The intent of the cloud is to provide high availability from anywhere at any time. That availability is a boon for appropriate users, but it can be dangerous in the wrong hands. So, without the proper security protocols in place, the cloud puts organisations at risk.

Enterprises need to be able to identify users, properly authenticate them, and manage their entitlements before they are able to access certain areas or assets. However, in order this to happen, access control needs to be granular, which in turn requires accurate and complete identity data.

By having an authoritative pipeline of  identity data, IT teams are able to accurately identify who each user is and what they are allowed to access. Ideally, the organisation will leverage some type of intelligence, such as Machine Learning, Artificial Intelligence, or Behavioral Analysis to furtner ensure that the context of the authorised usage of the identity and data is aligned with normal and approved activity.  This then gives IT teams complete visibility over their network and, ultimately, tightens security gaps. On a strategic business level, having a global view of identity data makes it possible to achieve improved performance and outcomes, greater security and compliance, expedited time to market, and other benefits.

What is an Identity Data Fabric and how can it unify distributed identity data?

Organisations can greatly improve visibility by  unifying their identity data with an approach called an Identity Data Fabric. This enables a single pane of visibility for all identities to highlight redundancies in identities, ghost accounts, and profiles with unnecessarily high privileges. 

By working at the data layer rather than the application layer, an Identity Data Fabric approach unifies identity data from all sources, be it stored on the cloud or on-prem. Applications and systems can hence access identity data from anywhere at any given point, irrespective of the formats or protocols they use.

Identity data fabric also allows an organisation to partition or carve identity data in order to limit exposing an entire identity store to an application or user if it isn’t warranted. Hence, an employee or application can only view the data that is relevant and not the entire data archive, reducing the chance of a security breach from a potential disgruntled insider threat or compromised application. 

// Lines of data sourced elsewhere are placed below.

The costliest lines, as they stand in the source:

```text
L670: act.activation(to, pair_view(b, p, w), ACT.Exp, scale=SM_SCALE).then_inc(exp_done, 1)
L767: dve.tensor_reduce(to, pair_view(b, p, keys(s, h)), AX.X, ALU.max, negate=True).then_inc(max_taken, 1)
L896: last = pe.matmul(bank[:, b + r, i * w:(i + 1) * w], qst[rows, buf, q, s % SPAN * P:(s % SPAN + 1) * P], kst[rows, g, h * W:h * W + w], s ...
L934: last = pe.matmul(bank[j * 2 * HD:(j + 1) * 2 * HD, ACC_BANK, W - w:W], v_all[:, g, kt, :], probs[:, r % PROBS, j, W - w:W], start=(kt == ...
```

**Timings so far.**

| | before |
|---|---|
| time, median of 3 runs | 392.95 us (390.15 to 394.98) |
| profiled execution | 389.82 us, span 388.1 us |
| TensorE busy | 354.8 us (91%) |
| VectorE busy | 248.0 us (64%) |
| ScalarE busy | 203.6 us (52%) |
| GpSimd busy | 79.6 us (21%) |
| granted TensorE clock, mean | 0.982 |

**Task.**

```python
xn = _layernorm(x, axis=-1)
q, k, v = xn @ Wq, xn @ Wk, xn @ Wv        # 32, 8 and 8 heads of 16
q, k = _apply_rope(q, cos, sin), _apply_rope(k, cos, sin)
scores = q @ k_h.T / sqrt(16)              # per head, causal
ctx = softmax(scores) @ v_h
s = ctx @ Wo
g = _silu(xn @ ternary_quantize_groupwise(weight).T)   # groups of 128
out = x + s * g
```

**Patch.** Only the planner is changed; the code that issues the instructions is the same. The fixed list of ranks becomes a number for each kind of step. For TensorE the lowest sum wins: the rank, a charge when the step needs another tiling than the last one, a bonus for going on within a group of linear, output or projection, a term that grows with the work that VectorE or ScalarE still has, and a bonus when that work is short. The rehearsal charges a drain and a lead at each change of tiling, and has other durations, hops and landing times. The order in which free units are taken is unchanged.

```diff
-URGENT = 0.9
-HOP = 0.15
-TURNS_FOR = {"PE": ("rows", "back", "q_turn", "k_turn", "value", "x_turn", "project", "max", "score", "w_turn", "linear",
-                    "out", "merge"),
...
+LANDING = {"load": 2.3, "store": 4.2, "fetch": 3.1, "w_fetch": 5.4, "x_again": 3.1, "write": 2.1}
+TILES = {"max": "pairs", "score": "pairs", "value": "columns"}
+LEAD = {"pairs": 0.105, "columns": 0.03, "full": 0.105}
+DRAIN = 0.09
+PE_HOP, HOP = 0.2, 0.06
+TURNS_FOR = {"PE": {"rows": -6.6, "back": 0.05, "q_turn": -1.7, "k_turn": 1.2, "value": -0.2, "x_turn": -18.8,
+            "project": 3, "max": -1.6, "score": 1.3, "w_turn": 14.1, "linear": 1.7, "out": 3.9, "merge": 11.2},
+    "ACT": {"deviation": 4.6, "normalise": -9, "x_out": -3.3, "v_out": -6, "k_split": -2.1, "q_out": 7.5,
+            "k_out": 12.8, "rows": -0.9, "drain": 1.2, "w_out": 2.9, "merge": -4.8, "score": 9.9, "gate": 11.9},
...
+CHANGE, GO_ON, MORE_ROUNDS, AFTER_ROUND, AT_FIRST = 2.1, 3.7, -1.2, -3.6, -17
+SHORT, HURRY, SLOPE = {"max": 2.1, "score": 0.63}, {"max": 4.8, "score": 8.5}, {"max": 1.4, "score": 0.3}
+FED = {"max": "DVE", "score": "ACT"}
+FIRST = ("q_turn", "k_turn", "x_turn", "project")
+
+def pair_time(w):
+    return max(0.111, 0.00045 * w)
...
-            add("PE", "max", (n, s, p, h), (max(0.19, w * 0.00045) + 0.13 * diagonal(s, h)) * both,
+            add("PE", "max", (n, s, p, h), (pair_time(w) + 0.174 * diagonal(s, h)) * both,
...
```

Accuracy, efficiency and security are the three components to ensure that hybrid cloud environments meet the needs of the business. Building anIdentity Data Fabric offers a single source of identity, which can serve both immediate and long-term cloud migration projects.  

A key takeaway from this in-depth view into identity protection is that the best time for a company to start their identity protection program is now. Managing identity will only become more difficult as IT environments continue to grow in scope and complexity, so the sooner firms act, the better.